Can President Bush's bill address these and the many other complex dilemmas inside America's public schools? Will the plan benefit the students it seeks to serve? Will the act help or hinder student learning? These are the questions we posed, with one expert opinion from our faculty on an aspect of the bill featured here.

Professor Daniel Koretz is a faculty member in the Administration, Planning, and Social Policy area at the Harvard Graduate School of Education. Here, in an excerpt from a presentation at HGSE, he discusses inflated test scores, a problem exacerbated by the No Child Left Behind Act.

Professor Daniel Koretz
Professor Daniel Koretz 

Even though this bill is 1100 pages long, it really is a very simple bill. The model of improvement it presupposes is this: you assess student performance using measures that you think are sufficient to summarize what kids have learned over a long period of time; you set very ambitious targets for improvements in scores on those tests; you require continual improvement; and then you reward and punish.

This is precedent-setting at the federal level, but it is nothing new. It's the culmination of a 30-year trend in assessment policy. Much of what's in the bill reflects developments at the state level over the past 10 to 12 years: there is virtually nothing in the bill's assessment provisions that has not been tried before by at least one state.

What that means is we actually know something about how these things will work, or at least how they have worked. We have not only experience, but also some hard research. That experience and those studies suggest that there are some very serious assessment-related problems with this model. For that reason, I'm very pessimistic the bill will do what its proponents expect it to do.

Test Scores—The Illusion of Progress
Taking just one of the many assessment issues, let's look at the inflation of test scores, a problem I've been working on for almost a decade and a half now.

Inflation of test scores refers to increases in scores that are markedly bigger than the improvements in performance they're supposed to denote. It's problematic not only because it creates an illusion of progress, but also because it means that real problems go unnoticed. It covers things up, allowing serious problems to fester.

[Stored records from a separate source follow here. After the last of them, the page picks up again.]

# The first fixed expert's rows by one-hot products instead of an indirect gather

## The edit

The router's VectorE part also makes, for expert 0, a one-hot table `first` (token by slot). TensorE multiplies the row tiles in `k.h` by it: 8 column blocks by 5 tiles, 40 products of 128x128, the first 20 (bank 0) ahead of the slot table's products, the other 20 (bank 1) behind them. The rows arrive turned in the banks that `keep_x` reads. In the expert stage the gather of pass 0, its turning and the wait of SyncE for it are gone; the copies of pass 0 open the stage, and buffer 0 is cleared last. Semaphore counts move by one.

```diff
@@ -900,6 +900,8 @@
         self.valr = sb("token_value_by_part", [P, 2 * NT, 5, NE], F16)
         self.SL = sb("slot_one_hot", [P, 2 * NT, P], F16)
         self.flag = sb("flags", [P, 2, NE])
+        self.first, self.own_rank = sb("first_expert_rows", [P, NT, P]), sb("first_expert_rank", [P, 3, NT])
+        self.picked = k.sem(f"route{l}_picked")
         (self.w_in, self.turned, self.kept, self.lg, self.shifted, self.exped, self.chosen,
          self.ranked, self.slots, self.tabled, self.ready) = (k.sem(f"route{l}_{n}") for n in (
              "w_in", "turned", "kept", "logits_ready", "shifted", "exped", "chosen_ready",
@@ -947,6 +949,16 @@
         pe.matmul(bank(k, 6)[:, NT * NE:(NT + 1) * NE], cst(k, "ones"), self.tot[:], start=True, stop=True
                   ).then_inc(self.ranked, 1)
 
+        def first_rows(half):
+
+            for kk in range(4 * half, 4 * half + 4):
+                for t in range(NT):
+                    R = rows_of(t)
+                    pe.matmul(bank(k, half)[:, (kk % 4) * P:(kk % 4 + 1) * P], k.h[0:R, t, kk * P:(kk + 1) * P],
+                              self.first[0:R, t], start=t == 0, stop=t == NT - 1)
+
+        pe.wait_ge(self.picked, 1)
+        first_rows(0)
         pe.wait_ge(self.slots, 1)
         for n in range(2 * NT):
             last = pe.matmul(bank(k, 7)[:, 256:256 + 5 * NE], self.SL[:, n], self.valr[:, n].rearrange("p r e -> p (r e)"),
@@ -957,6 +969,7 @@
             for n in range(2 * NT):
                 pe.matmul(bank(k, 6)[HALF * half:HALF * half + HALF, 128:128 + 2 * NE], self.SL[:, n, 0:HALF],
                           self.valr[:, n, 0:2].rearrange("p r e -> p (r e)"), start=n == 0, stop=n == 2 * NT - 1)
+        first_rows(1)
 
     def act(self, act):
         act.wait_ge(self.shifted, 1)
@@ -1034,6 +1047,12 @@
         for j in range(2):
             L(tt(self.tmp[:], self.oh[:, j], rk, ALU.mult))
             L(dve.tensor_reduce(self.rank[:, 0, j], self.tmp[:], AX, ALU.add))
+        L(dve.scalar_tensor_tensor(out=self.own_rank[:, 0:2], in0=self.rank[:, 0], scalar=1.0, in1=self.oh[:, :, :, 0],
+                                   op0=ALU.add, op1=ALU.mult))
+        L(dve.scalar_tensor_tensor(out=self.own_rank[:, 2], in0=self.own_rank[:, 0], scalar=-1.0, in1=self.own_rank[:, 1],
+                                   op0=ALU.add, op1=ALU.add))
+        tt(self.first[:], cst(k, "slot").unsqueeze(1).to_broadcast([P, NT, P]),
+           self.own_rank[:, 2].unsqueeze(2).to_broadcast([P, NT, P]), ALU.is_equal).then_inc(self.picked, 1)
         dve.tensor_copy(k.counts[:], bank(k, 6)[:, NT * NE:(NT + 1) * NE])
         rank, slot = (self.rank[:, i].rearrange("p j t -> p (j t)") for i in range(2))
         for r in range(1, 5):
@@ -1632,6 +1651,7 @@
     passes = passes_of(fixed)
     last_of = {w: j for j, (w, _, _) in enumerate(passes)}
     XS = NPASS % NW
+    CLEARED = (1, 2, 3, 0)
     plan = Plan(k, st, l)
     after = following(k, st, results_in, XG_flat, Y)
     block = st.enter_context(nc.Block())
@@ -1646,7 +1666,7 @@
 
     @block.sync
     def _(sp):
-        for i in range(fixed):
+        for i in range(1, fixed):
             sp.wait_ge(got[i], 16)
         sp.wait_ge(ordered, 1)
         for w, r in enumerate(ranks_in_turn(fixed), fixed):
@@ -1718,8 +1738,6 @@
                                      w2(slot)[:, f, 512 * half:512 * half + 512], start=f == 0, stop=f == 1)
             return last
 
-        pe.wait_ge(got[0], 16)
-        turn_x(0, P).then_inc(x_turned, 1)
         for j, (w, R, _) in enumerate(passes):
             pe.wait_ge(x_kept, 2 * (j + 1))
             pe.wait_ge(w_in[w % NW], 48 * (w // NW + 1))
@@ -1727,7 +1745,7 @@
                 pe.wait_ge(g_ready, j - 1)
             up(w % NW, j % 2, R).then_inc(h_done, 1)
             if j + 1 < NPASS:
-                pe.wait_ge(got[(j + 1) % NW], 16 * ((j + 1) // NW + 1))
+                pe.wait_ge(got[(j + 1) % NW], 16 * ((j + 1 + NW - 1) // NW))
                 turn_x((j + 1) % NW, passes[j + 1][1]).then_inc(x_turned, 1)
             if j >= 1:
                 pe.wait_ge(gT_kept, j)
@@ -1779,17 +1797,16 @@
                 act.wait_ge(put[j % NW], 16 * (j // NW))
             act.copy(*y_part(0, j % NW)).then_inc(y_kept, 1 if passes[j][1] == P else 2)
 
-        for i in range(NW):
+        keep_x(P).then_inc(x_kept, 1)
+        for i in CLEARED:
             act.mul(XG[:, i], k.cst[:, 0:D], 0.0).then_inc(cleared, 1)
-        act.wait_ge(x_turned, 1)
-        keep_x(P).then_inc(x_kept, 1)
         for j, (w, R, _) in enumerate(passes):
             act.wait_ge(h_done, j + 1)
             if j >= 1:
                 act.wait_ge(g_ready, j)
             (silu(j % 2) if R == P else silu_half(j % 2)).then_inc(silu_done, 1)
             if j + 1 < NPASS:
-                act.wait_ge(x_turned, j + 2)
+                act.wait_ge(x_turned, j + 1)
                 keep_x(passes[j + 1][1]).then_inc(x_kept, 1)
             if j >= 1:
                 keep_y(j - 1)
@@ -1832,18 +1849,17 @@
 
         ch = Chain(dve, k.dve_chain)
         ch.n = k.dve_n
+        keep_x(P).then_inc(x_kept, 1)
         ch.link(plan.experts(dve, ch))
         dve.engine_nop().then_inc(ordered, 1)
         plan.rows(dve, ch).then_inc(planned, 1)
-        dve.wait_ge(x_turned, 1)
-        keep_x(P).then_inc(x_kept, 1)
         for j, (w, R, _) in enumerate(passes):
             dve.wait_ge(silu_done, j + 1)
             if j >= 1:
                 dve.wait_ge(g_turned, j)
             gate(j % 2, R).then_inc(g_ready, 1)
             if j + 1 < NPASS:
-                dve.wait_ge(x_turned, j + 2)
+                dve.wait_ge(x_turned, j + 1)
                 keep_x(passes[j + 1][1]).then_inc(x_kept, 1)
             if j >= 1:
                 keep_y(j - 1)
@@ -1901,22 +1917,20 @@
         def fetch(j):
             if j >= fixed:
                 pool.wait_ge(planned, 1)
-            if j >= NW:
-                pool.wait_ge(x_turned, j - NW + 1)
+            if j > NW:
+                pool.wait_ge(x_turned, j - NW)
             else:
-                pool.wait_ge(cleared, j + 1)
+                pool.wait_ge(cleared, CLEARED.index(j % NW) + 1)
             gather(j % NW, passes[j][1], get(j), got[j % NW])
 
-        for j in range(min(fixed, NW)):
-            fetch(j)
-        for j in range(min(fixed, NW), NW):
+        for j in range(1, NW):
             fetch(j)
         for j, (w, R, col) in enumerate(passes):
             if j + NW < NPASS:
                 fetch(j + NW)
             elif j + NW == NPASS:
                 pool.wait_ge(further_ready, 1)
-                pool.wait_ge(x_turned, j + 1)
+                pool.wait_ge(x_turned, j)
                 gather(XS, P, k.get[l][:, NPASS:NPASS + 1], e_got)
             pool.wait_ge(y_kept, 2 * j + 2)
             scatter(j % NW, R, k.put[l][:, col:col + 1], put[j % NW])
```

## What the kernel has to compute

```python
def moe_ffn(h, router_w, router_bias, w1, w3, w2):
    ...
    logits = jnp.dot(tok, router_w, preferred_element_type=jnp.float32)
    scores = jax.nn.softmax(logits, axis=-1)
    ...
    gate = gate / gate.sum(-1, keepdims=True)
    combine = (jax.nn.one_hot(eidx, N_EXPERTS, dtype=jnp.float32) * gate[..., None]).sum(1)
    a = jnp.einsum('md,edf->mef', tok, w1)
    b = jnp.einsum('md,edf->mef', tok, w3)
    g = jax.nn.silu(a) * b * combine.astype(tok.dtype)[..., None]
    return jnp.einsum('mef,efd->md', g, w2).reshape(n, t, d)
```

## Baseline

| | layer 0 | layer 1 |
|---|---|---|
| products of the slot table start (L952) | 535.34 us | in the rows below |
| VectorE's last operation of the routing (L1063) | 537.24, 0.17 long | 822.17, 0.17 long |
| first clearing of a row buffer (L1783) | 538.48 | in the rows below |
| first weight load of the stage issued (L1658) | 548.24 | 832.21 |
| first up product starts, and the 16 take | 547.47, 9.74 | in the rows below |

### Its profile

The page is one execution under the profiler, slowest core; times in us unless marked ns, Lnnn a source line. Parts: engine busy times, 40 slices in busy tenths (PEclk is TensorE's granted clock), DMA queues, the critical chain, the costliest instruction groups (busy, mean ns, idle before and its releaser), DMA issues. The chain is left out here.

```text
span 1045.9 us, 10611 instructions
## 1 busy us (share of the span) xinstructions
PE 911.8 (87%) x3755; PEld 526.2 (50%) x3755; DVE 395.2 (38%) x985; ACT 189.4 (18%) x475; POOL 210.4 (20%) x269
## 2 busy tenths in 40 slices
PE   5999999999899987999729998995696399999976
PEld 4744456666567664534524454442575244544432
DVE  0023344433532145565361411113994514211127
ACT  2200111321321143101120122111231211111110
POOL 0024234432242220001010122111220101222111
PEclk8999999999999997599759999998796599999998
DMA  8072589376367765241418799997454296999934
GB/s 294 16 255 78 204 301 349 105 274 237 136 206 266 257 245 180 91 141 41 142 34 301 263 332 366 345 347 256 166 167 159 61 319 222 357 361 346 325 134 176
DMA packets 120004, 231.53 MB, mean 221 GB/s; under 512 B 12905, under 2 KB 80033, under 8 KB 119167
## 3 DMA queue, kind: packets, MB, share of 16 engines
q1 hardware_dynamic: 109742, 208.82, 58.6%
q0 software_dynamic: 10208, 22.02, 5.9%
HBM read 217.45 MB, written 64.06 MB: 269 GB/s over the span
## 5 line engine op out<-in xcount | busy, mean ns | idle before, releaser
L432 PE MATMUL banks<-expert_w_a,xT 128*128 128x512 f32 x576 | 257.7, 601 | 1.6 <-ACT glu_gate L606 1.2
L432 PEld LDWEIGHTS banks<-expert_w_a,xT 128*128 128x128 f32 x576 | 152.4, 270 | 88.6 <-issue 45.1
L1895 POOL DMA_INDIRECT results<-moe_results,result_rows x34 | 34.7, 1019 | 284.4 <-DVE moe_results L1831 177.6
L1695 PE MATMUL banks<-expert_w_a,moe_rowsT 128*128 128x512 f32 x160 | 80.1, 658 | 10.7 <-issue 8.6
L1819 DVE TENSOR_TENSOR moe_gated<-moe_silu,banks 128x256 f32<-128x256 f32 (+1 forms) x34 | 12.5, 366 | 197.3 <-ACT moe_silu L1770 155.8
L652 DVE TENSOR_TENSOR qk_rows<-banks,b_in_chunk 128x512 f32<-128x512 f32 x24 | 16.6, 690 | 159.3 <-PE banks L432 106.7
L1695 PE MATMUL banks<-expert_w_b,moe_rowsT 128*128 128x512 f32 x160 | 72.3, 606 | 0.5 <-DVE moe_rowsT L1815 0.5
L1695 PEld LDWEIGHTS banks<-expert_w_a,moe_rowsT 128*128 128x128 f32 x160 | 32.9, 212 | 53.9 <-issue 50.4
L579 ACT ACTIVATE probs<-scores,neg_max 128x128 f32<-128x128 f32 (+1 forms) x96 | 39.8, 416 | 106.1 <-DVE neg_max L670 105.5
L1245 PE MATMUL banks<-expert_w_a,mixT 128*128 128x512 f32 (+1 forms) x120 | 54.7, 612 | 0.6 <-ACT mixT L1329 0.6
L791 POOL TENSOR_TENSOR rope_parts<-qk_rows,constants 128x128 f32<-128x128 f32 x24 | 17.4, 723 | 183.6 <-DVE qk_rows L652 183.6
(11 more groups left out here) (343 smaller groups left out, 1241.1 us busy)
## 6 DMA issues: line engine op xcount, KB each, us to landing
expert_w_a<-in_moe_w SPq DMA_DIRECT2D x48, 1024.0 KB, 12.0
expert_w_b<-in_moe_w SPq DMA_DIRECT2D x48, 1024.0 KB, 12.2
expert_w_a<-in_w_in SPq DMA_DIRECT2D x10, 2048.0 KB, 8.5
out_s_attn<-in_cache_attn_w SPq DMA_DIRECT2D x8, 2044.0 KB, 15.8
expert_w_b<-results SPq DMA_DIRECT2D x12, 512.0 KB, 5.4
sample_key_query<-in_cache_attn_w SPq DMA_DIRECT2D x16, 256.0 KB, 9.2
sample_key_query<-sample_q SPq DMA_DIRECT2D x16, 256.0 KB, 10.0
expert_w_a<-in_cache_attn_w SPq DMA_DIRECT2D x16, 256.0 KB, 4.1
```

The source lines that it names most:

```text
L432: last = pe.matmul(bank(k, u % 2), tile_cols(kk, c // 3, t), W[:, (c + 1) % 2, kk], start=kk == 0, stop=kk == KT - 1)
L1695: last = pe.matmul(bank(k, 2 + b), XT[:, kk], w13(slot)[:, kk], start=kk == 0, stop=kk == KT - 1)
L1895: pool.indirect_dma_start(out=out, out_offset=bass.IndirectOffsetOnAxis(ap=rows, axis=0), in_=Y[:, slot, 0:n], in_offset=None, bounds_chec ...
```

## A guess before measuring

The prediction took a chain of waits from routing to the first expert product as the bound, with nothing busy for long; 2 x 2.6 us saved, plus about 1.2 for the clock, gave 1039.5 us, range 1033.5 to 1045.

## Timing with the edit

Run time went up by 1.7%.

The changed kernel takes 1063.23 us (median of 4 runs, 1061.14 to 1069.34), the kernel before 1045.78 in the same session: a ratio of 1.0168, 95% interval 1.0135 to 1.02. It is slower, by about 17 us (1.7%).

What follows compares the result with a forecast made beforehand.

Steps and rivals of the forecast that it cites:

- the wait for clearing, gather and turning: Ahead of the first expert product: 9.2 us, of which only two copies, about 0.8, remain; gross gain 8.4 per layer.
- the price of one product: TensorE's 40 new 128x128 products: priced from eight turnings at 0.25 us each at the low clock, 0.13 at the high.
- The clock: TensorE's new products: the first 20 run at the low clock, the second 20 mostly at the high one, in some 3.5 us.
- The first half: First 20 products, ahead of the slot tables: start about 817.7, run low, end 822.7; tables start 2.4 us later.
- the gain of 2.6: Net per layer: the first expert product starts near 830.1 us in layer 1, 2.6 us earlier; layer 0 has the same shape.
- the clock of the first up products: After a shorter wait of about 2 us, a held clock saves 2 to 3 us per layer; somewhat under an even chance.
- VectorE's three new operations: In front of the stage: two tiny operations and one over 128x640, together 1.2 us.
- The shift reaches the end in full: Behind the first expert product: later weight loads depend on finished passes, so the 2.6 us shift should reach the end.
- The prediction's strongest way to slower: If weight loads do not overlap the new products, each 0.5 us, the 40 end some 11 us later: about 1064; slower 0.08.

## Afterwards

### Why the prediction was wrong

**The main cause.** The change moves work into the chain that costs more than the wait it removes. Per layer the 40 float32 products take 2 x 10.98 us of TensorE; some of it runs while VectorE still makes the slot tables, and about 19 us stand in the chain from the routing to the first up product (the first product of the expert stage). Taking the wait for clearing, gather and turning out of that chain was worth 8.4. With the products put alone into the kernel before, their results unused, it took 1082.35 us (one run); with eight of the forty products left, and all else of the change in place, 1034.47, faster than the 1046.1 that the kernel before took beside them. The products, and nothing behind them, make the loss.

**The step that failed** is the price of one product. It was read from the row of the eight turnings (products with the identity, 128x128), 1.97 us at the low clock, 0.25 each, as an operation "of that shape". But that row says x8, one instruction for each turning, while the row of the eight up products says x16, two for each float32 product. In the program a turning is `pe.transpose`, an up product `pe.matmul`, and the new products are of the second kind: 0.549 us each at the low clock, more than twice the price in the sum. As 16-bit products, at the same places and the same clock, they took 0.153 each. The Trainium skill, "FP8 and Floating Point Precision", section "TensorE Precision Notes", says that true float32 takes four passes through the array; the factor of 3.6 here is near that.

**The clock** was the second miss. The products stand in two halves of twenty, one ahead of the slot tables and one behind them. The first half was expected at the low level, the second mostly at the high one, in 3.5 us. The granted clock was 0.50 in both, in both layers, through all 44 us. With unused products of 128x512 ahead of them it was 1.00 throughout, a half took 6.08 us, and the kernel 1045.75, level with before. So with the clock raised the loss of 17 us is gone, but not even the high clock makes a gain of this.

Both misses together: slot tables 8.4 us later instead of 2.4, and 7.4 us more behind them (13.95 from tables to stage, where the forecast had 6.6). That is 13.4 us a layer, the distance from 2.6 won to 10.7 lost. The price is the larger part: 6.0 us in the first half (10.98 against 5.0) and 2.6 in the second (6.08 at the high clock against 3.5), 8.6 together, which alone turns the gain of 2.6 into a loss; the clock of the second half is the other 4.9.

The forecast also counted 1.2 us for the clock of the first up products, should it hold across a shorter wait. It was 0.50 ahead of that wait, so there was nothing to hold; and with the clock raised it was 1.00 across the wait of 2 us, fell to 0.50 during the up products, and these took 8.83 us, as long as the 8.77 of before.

Why does this happen? We know actually quite a bit about the mechanisms that underlie score inflation, but I'll just give you four points:

  • People faced with the demand that they substantially increase scores and do it rapidly have a very strong incentive to focus on the test itself. The test itself is small. It's a very small sample of a very big domain of achievement. The incentive is to focus on the test, not what it's supposed to measure.
  • We have studies showing an inappropriate reallocation of resources away from aspects of the curriculum that are important but aren't tested. The result is a transfer of student achievement from one area to another, masquerading as an aggregate increase.
  • We have all manner of coaching, of teachers showing their students how to write things that match the rubrics that are used to score, and so on, that don't really improve their level of achievement.
  • We have increasingly frequent cheating scandals.

All of these occur because of one simple problem: excessive attention to the indicator, rather than to what it's supposed to indicate. I'm going to give you just one example, from the first study of it I ever did, in the late 1980s when pressure to raise scores was far, far lower than it is now. By today's standards, this was a low-stakes testing program, but it was high enough stakes that teachers worried about scores. [View results from this study in a separate window]

Results from the study
Results from the study [View these results in a separate window]

The scale of the results is in grade equivalence, which is years and academic months, ten months in a year. This is the end of third grade in mathematics; an average school would have been a 3.7, three years, seven months. You can see the blue diamond in the top left is the last year that the district used one of the five big, standard commercial tests. You can see that, at that point, they were reporting to their parents that the kids in this district—which was a high-minority, high-poverty district—were half an academic year above average.

The state then bought a new test, which is the red data points. Scores immediately dropped to average, and four years later were back again where they had been, a half a year above average. That much was not new. People in my field knew to expect that.

What was new was the blue diamond in the lower right. We went in in 1990, took a large sample of classrooms, and randomly assigned them to five different testing conditions, one of which was the exact same test the district had last used in 1986.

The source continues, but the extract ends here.